Bamlanivimab or LY-CoV555, a neutralizing IgG1 monoclonal antibody (mAb) directed against the spike protein of SARS-CoV-2, is designed to block viral attachment and entry into human cells, thus neutralizing the virus, potentially preventing and treating COVID-19.
The single antibody treatment, the first monoclonal antibody to be authorized for use in treating COVID-19, must be infused in a hospital or other health care setting.
The US government will allocate 300,000 doses of bamlanivimab to high-risk patients, with no out-of-pocket costs for the medication.
"While the safety and effectiveness of this investigational therapy continues to be evaluated, bamlanivimab was shown in clinical trials to reduce COVID-19-related hospitalization or emergency room visits in patients at high risk for disease progression within 28 days after treatment when compared to placebo," said the FDA.
The antibody is one of the first products of Lilly’s ongoing collaboration with Abcellera Biologics Inc.
Lilly advises that the treatment be given as soon as possible after a positive COVID-19 test and within 10 days of symptom onset.
"This emergency authorization allows us to make bamlanivimab available as a COVID-19 treatment for recently diagnosed, high-risk patients – adding a valuable tool for doctors fighting the now-increasing burden of this global pandemic," said David A Ricks, Lilly's chairman and CEO.
Emergency use authorization
The FDA grants emergency use authorization to provide availability of a medicine that may help diagnose, treat or prevent a life-threatening disease when no adequate and approved alternatives are available. The authorization is temporary and does not replace the formal review and approval process.

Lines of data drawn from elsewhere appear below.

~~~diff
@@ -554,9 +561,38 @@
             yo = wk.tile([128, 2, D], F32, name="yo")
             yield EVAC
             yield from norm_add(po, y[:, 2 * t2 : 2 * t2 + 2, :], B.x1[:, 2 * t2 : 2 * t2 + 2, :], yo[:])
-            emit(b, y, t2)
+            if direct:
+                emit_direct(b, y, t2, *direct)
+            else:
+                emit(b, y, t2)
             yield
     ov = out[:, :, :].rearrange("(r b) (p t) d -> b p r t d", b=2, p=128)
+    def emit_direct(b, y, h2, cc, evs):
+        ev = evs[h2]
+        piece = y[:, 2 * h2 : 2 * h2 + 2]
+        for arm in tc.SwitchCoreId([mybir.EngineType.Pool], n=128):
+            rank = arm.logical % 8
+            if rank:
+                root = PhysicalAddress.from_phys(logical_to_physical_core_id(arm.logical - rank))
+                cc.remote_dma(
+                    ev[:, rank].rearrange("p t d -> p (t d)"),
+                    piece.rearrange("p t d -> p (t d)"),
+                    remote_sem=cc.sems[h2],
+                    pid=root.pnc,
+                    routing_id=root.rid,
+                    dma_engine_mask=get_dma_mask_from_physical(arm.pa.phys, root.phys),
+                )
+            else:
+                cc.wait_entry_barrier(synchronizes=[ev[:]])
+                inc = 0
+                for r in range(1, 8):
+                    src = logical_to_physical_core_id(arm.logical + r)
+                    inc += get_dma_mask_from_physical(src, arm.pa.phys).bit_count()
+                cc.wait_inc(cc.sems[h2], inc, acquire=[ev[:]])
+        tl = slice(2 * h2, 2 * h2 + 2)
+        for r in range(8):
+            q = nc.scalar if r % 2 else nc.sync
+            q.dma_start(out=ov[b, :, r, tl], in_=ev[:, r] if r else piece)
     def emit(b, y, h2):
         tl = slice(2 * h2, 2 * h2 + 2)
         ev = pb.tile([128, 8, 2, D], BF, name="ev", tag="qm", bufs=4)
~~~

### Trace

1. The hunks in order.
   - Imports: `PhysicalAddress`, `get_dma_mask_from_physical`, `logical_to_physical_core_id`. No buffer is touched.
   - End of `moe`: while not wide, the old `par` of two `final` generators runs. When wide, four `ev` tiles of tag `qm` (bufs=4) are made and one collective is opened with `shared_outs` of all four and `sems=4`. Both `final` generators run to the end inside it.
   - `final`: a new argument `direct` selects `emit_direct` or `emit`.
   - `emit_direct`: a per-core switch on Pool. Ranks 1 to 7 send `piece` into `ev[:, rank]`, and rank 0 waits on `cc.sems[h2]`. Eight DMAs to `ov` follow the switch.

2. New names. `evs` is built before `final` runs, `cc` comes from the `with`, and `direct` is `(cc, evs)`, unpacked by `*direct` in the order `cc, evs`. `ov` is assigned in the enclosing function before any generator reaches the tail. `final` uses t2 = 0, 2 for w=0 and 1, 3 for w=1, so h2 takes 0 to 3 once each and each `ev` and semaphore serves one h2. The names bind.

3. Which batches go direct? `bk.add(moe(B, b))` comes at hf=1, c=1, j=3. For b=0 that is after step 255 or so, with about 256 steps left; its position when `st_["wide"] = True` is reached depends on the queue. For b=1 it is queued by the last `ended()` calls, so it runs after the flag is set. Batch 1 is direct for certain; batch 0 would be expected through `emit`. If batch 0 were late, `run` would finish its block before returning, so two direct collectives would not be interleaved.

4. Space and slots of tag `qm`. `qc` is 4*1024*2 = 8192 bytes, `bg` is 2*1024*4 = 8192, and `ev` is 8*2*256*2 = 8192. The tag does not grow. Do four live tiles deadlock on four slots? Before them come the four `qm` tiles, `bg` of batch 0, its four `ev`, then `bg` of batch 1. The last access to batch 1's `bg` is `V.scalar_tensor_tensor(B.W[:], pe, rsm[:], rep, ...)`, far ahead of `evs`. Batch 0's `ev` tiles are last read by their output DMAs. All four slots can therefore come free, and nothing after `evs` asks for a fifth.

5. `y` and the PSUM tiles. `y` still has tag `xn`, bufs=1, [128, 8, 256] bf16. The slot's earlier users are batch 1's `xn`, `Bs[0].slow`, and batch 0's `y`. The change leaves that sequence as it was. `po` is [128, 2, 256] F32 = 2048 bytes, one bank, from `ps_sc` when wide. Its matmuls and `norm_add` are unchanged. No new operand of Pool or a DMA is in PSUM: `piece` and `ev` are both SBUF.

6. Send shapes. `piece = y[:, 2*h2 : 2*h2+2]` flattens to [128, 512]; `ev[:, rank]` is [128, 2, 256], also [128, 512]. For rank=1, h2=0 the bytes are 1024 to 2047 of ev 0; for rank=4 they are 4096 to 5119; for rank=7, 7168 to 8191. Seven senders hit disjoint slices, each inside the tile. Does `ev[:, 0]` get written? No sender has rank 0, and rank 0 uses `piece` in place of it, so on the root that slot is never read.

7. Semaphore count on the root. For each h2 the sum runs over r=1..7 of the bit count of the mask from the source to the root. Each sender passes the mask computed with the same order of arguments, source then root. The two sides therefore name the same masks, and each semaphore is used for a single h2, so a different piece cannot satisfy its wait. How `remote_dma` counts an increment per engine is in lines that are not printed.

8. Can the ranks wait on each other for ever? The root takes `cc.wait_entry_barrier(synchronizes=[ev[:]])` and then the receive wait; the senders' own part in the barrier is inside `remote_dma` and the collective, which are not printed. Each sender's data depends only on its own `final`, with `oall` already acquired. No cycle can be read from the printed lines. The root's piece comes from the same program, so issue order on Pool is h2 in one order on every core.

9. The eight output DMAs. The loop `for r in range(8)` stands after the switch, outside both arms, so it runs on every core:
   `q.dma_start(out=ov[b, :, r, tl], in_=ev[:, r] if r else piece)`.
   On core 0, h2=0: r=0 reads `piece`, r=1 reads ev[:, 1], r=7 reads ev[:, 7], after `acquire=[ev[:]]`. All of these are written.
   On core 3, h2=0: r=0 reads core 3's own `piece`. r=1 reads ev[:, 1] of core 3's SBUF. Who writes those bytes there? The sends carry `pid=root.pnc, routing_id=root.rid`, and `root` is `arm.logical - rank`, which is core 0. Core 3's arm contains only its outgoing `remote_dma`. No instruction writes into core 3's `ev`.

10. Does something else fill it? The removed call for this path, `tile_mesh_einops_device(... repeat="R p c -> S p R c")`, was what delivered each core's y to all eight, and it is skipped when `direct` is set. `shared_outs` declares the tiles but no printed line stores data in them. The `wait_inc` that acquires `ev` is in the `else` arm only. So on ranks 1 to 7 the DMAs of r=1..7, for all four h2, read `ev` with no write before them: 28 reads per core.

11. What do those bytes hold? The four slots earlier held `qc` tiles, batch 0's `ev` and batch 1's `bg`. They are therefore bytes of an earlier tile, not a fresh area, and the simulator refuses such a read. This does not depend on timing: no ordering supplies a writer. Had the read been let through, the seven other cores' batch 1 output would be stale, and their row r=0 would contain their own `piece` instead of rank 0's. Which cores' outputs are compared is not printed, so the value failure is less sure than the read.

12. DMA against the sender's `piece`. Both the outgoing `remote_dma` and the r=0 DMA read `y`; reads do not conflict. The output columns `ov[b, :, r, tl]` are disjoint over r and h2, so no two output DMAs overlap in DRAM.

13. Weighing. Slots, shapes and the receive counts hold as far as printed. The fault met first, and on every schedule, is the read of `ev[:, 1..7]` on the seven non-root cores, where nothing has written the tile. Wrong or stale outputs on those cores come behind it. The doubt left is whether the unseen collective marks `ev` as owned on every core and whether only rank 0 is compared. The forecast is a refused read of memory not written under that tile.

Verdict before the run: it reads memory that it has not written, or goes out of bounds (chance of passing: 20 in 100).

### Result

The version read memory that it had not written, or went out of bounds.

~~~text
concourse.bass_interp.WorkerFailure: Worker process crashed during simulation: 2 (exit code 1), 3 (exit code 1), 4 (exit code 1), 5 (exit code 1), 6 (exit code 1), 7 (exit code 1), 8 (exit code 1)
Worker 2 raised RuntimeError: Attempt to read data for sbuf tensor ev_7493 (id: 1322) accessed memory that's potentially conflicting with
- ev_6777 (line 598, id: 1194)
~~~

Bamlanivimab remains an investigational drug and has not been approved under a Biologics License Application (BLA), says Lilly.
Evaluation of its safety and efficacy is ongoing across a range of patient populations impacted by COVID-19. Data from these studies will be used to support a future BLA submission involving bamlanivimab, said the company.
Lilly anticipates manufacturing up to one million doses of bamlanivimab 700 mg by the end of 2020, for use around the world through early next year. Beginning in Q1 2021, it said the supply of its antibody therapy will increase substantially, as additional manufacturing resources come online throughout the year.
Insufficient evidence on using antibody in hospitalized patients
Recent data showed that the drug does not appear to help those with severe cases of COVID-19, but trials continue for milder cases.
Mid-way through October, the US company announced that enrollment in one of the trials on the neutralizing antibody – the ACTIV-3 clinical trial, which was evaluating the treatment in hospitalized COVID-19 patients – was on hold. That ACTIV-3 clinical trial was being run by the National Institute of Allergy and Infectious Diseases (NIAID), part of the US National Institutes of Health (NIH).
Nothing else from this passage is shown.